= Pat McAllister =

Northern irish footballer (born 1972)

Patrick McAllister (born 3 February 1972) is a Northern Irish former football midfielder or defender who subsequently worked in football coaching. He is the manager of Sport & Leisure Swifts. His previous role in football was as manager of Donegal Celtic, where he resigned in August 2013.

==Playing career==
A native of Belfast, McAllister began his career at Cliftonville. After making only six league appearances for the Reds, McAllister caught the eye of Scottish Premier Division side Dunfermline Athletic, who signed him in July 1990. Although McAllister remained at East End Park for two and a half seasons he made little impact at the club, managing only six Premier Division appearances for Dunfermline.

In August 1992 McAllister was loaned back to Cliftonville, making three league appearances. In December 1992 the move was made permanent, with McAllister making 60 league appearances (eight goals) for the club. During this time McAllister turned out for the Irish League representative team, having previously played for the league's under-21 side earlier in his career.

===Coleraine===
In 1995 manager Kenny Shiels brought McAllister to Coleraine for £32,000, a record transfer fee for the Showgrounds club. He was a key member of the Coleraine side that won the 1995–96 First Division title by some distance whilst also capturing the Ulster Cup. A popular figure with the club's supporters, McAllister acted as captain for much of his ten years at the Showgrounds and demonstrated his versatility by playing across the defence and even as an emergency keeper, most notably during the 2000 Gold Cup final. McAllister put in a man of the match performance during the 2003 Irish Cup final as Coleraine secured victory. With Coleraine qualifying for the 2003–04 UEFA Cup, McAllister put in another man of the match showing as the club shocked Portuguese club U.D. Leiria 2–1 in their First Round First Leg tie. However, he missed the Irish Cup final in 2004 due to suspension, with disciplinary problems a feature of his time at the club. His final appearance was a league match against Portadown on 8 April 2005 and McAllister finished with 335 appearances and 42 goals for the Coleraine first team. He finished his playing career at Donegal Celtic.

==Coaching career==
In 2009 Donegal Celtic manager Paddy Kelly left the club and McAllister was appointed as his replacement. The move proved a success as the club were promoted to the IFA Premiership at the end of his first season in charge, defeating Institute in a play-off. However, despite this success McAllister quit as manager during the summer of 2010 for personal reasons and was replaced by Marty Tabb.

He served for a spell as assistant manager at Glenavon, although his contract was allowed to expire in May 2012 and he left the Lurgan club.

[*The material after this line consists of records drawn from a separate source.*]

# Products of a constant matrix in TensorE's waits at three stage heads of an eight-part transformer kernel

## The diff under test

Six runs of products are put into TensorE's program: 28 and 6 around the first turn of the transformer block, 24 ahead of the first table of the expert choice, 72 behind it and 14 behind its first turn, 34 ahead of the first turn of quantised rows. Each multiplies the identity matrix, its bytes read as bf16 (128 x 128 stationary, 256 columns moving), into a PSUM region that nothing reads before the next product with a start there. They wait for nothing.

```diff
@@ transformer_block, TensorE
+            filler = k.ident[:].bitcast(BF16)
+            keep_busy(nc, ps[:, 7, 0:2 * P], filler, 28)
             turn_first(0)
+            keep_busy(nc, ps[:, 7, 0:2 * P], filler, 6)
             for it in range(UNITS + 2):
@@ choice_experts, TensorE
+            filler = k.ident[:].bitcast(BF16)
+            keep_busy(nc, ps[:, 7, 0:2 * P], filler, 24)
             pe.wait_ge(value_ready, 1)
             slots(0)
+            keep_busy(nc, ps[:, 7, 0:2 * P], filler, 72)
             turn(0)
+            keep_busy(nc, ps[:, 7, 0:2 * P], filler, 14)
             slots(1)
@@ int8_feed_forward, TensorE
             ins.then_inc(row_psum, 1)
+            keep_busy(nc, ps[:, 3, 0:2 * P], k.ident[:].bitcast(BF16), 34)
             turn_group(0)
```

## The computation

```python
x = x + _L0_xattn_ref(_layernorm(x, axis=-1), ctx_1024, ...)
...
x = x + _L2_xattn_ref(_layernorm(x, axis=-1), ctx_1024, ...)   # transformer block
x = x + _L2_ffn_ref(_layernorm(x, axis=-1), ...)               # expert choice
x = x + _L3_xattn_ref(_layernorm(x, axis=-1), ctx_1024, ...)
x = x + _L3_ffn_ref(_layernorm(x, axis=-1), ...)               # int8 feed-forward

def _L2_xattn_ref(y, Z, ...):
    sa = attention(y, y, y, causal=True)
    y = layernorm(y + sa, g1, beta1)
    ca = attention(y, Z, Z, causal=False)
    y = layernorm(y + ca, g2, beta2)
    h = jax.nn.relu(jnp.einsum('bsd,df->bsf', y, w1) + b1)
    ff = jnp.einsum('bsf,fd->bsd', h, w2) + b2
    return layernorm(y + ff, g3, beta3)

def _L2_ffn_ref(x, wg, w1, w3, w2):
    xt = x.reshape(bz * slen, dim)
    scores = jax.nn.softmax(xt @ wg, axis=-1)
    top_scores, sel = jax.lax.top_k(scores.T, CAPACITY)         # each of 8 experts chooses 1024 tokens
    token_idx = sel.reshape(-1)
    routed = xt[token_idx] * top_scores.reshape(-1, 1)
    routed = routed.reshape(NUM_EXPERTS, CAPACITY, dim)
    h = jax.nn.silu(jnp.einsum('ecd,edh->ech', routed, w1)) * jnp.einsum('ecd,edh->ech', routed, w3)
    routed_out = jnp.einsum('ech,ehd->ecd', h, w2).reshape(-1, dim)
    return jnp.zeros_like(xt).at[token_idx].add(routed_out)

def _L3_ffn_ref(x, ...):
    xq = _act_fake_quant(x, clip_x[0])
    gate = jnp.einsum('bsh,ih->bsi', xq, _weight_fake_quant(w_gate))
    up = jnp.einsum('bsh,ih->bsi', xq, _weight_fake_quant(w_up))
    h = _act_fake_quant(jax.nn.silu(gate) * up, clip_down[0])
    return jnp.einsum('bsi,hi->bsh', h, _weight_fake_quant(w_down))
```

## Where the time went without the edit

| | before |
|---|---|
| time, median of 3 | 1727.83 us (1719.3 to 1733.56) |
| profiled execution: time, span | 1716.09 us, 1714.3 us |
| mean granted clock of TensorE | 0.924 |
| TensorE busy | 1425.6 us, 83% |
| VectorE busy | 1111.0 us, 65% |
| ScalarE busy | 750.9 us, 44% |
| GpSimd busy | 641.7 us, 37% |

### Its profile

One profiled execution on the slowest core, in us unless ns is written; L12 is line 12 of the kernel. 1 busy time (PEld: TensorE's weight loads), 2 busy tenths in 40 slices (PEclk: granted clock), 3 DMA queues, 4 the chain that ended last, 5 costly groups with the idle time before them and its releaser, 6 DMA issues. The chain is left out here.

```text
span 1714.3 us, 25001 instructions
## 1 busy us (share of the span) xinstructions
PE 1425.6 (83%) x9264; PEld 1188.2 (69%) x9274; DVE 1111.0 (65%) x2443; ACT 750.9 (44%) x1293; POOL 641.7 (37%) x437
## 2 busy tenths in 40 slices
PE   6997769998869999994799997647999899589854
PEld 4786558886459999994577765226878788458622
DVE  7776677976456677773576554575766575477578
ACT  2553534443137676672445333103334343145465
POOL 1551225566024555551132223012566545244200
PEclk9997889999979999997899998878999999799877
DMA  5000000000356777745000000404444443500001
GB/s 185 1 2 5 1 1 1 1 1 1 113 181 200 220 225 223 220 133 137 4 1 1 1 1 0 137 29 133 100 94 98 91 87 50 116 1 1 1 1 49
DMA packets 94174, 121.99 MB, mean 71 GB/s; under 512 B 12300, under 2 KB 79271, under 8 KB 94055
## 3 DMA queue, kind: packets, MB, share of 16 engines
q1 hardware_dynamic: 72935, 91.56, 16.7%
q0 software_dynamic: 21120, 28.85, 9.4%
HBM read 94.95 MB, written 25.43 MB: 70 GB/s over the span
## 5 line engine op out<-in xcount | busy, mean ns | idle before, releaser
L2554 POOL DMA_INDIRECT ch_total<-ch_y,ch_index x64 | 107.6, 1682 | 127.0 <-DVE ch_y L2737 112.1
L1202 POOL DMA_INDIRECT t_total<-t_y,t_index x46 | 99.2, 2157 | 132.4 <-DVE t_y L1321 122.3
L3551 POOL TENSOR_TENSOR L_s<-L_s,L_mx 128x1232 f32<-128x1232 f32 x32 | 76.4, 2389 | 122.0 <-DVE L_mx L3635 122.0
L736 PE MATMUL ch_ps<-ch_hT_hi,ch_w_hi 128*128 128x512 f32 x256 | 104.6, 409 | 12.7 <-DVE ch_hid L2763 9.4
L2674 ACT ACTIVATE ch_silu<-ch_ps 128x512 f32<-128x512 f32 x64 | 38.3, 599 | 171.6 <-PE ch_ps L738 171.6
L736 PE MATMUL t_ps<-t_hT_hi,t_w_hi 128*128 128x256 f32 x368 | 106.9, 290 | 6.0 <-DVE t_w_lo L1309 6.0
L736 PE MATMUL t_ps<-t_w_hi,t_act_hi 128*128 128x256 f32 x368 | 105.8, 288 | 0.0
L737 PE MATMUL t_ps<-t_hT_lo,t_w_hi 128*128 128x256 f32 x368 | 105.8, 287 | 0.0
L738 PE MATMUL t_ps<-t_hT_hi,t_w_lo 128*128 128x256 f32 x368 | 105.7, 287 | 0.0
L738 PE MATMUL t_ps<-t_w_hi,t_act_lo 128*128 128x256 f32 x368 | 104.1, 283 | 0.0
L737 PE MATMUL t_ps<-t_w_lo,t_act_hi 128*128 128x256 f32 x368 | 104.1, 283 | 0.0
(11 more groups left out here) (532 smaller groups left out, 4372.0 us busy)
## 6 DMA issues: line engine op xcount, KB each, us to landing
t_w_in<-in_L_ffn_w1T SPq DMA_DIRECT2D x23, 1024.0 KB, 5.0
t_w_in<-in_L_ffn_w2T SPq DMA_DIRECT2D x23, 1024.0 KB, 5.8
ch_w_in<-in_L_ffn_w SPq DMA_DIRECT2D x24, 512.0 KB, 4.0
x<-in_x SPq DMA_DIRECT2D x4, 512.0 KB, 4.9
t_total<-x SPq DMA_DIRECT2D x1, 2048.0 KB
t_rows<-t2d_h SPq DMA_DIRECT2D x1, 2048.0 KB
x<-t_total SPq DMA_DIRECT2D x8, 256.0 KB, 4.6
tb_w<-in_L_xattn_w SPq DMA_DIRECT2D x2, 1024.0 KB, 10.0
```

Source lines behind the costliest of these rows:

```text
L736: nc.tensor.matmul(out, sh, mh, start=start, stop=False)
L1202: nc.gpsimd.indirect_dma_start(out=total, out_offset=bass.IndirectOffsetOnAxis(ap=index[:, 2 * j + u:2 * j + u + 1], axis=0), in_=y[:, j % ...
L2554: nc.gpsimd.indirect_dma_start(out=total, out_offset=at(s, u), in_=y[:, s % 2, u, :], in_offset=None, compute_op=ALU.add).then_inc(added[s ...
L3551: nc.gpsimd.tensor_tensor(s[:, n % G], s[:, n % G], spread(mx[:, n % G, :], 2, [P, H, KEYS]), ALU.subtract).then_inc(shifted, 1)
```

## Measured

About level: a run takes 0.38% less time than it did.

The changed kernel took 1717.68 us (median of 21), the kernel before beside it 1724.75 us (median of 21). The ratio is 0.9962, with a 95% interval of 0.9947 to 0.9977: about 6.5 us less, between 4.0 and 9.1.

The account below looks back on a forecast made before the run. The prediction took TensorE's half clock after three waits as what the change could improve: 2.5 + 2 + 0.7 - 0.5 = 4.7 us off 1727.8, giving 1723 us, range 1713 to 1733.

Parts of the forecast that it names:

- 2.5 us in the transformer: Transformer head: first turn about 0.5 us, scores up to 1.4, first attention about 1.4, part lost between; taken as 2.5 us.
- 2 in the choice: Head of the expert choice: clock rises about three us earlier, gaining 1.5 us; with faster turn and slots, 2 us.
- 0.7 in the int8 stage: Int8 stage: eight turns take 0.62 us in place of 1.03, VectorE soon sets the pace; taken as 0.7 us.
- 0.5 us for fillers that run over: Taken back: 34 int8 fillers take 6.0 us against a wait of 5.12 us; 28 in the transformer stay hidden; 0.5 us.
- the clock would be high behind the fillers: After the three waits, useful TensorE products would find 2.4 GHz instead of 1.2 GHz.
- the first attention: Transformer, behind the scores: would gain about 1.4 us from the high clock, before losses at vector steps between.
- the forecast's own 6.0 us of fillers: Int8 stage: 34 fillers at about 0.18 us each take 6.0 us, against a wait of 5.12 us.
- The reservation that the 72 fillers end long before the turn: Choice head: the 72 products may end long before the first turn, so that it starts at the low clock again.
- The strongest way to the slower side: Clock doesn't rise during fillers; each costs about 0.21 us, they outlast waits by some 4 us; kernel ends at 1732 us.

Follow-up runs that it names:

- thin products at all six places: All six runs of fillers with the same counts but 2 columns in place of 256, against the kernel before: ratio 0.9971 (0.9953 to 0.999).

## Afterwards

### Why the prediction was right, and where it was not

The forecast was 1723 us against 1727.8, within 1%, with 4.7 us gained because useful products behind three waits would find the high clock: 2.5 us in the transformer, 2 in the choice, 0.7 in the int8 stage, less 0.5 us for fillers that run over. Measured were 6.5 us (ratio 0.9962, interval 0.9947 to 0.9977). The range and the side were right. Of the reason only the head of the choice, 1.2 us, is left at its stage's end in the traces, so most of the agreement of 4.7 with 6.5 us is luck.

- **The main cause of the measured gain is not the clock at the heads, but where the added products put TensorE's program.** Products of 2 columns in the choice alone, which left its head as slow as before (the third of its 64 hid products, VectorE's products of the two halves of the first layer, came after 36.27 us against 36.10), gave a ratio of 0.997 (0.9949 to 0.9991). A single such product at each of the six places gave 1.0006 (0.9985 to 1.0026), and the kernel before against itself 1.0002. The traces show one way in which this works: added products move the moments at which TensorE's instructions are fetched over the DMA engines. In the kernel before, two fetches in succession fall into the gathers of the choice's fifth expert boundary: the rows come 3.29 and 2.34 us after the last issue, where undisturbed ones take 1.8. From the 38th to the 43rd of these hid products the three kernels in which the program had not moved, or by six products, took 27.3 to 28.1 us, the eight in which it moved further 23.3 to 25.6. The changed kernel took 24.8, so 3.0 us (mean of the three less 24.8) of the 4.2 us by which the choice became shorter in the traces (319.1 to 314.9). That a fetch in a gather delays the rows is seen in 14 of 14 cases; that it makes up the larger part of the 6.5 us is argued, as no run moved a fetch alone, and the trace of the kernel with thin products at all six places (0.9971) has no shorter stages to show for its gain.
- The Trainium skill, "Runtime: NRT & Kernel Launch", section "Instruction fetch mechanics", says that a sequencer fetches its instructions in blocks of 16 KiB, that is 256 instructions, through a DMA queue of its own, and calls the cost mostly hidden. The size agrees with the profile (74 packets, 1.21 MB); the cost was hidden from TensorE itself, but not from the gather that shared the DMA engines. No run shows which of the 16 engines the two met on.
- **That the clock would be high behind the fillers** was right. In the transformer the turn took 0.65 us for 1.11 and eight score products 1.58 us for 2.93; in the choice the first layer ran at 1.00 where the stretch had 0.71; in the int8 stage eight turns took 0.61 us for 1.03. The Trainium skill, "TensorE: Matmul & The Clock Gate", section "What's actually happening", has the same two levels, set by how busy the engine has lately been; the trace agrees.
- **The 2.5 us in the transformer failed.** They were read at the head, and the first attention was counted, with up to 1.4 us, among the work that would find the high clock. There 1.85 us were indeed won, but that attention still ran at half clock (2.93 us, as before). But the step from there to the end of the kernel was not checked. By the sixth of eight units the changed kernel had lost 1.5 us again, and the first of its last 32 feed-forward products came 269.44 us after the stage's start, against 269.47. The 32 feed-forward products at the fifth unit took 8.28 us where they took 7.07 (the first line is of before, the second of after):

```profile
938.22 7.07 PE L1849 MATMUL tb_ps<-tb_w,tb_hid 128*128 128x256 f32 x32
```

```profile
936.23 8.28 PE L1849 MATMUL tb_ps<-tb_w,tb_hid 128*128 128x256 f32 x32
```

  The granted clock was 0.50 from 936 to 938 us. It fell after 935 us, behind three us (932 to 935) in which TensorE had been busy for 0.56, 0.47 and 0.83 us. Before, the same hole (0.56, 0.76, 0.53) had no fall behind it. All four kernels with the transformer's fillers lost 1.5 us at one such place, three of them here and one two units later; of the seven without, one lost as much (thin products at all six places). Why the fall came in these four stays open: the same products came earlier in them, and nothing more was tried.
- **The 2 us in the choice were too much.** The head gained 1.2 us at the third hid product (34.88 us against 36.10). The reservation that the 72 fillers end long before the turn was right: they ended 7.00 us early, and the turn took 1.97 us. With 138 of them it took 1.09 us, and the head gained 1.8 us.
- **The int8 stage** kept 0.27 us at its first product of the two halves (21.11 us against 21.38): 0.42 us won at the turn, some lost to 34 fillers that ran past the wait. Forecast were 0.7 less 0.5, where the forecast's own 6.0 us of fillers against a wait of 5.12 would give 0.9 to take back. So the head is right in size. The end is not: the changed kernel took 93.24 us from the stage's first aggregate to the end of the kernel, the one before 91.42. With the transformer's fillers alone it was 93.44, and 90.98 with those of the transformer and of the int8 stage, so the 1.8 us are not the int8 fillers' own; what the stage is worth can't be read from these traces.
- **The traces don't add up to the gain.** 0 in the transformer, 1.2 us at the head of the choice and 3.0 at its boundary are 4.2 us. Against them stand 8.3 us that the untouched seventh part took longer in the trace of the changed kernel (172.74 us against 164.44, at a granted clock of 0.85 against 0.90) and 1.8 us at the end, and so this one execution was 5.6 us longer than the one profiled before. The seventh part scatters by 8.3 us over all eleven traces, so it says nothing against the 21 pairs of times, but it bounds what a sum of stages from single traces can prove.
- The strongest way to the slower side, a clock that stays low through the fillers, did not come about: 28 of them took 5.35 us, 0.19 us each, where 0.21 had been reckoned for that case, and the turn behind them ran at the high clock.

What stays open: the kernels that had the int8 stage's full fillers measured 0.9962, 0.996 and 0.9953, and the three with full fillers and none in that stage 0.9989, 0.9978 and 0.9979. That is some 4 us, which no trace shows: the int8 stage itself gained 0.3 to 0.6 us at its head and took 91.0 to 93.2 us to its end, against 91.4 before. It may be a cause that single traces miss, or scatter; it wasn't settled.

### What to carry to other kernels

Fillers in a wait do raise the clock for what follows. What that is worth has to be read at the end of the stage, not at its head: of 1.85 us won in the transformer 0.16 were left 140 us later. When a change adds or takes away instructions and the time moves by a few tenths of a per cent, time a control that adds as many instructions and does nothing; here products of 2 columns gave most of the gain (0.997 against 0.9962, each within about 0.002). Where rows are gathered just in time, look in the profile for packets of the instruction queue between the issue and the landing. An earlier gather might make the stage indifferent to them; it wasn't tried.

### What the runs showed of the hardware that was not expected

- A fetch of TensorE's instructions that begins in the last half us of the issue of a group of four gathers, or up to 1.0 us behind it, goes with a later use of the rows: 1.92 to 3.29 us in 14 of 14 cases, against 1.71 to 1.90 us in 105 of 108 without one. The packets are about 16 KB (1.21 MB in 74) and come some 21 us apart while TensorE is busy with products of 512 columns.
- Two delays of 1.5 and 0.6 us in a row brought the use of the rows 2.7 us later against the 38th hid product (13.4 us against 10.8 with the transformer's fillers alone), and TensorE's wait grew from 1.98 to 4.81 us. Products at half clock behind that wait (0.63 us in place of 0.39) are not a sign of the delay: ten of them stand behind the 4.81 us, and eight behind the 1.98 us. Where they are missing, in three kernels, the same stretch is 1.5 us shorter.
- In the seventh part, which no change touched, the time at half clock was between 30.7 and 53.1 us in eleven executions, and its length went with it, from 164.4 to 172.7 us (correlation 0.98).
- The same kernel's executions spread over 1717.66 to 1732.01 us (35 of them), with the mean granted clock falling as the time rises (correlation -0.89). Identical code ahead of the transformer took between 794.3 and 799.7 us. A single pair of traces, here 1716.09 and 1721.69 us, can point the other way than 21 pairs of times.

In October 2012 McAllister returned to the manager's position at Donegal Celtic when it became apparent that Declan McGreevy, who had only recently replaced Stephen Small as manager, did not possess the necessary coaching qualifications to work at that level. His first game back in charge was 26 October away tie against Glentoran. McAllister's second spell at the club was considerably less successful than his first as Donegal Celtic were relegated following a play-off defeat at the hands of Warrenpoint Town F.C. In the immediate aftermath of this result McAllister suggested that he was considering his future but did not quit. However, on 4 August 2013 McAllister once again announced his resignation as Donegal Celtic manager, stating that the club could not match his ambitions, after reports were released suggesting that they would be paying neither wages nor expenses to players in the coming season. Following his resignation several players and the chairman also departed the club.

McAllister returned to coaching during the 2013–14 season when he took charge of Sport & Leisure Swifts F.C. with the club lying bottom of the NIFL Championship 2. Although the club continued to struggle for much of the remainder of the season victory in their final day match against Chimney Corner F.C. ensured their survival. Following the confirmation of the club's survival McAllister was confirmed as manager for the 2014–15 season.